# README of Label Leakage and Protection

## Requirements

* Python 3.x
* Tensorflow 2.x

## Dataset

* For demonstration, we have provided a small portion (0.5%) of Criteo dataset in ```dataset/criteo```. 
* Interested readers can use above dataset to test our code.
* For the actual datasets (Avazu, ISIC), readers should download the datasets
Criteo: https://www.kaggle.com/c/criteo-display-ad-challenge/data
Avazu: https://www.kaggle.com/c/avazu-ctr-prediction/data
ISIC: https://www.kaggle.com/c/siim-isic-melanoma-classification/data
and use
```preprocess_criteo_subset.py```
```preprocess_avazu.py``` and ```preprocess_ISIC.ipynb``` to preprocess the corresponding datasets. 

## Run

We provide a script for each dataset to test our protection methods. 

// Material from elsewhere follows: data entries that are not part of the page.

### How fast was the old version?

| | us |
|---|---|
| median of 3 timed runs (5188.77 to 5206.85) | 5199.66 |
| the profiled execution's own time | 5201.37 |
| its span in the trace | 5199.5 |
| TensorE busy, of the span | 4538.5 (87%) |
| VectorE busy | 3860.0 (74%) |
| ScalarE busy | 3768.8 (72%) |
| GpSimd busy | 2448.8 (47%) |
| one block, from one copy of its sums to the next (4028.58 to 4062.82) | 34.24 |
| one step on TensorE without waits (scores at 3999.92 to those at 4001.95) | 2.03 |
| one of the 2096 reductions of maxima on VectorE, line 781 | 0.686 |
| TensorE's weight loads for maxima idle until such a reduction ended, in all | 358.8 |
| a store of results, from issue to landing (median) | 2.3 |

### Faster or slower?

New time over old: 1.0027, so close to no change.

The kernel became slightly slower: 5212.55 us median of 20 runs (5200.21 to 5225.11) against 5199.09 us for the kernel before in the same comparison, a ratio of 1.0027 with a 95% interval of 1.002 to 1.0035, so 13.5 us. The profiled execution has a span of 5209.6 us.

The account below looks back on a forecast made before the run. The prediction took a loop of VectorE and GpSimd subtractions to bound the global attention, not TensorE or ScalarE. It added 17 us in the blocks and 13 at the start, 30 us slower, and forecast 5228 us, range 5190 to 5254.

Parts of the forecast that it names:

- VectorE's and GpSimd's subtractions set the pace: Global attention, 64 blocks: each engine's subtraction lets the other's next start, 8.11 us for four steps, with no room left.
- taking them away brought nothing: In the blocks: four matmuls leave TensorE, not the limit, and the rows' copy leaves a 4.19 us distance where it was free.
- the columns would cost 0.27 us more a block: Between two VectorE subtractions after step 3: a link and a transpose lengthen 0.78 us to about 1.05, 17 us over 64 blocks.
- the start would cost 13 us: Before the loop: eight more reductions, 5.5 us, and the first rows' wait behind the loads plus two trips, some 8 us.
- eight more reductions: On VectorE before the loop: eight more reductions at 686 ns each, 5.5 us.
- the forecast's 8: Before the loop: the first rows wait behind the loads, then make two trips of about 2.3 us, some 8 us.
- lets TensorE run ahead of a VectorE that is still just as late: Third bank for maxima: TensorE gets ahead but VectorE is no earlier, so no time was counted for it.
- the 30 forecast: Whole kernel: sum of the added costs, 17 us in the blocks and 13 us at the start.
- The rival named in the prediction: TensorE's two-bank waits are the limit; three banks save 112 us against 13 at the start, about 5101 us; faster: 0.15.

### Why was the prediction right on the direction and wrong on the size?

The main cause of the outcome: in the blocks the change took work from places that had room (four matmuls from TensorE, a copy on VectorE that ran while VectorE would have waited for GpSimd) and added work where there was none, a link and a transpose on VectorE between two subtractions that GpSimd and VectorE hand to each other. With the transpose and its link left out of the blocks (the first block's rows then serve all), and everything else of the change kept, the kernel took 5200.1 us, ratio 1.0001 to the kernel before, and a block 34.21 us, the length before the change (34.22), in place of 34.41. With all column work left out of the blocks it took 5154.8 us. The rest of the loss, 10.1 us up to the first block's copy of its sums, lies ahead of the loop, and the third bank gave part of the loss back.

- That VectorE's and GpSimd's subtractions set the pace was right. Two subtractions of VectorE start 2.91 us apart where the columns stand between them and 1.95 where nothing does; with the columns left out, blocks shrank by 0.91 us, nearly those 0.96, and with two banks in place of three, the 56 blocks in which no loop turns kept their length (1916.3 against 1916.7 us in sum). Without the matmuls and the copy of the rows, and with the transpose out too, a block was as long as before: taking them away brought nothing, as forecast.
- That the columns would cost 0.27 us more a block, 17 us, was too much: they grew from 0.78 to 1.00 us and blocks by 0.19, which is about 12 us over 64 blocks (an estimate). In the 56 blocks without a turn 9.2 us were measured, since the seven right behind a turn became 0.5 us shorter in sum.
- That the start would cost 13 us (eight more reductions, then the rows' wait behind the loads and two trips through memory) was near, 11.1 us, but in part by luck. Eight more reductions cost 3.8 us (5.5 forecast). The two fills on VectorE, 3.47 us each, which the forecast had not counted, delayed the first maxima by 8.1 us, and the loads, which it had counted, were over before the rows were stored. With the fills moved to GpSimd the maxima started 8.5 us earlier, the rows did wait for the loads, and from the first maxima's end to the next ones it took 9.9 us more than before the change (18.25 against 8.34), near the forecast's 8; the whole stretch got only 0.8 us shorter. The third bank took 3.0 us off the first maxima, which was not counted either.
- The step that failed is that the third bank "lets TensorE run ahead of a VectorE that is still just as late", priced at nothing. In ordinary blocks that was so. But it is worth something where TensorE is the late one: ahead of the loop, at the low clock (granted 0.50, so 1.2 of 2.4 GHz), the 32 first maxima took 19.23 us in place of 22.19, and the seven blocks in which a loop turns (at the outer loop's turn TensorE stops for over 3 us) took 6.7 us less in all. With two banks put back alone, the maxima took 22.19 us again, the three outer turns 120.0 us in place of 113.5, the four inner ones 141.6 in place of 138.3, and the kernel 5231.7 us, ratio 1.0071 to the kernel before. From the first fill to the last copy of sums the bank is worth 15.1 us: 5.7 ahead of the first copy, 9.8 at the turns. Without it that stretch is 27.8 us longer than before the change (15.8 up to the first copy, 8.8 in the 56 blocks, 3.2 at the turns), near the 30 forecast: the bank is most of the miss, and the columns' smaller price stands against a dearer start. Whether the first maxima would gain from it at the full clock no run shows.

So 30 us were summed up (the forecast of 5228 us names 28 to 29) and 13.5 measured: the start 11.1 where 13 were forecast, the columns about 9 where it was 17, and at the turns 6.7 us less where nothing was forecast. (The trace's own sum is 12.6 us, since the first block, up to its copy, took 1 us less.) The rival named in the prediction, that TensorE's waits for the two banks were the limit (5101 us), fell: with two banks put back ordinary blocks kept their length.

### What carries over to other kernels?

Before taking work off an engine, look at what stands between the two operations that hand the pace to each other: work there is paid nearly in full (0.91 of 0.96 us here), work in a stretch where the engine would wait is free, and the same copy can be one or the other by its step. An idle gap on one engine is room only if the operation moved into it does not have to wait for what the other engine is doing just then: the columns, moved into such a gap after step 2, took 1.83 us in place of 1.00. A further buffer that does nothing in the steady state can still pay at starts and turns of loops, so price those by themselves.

* ```run_script_criteo.py``` for Criteo
* ```run_script_avazu.py``` for Avazu
* ```run_script_isic.py``` for ISIC

* In each script, we have provided configurations to run ```Marvell```, ```max_norm```, and ```iso``` and ```no_noise```

## Visualization 

* We have provided  ```diff_methods_tradeoff_viz_save_memory-*.ipynb``` to visualize the tradeoff results in tensorboard logs.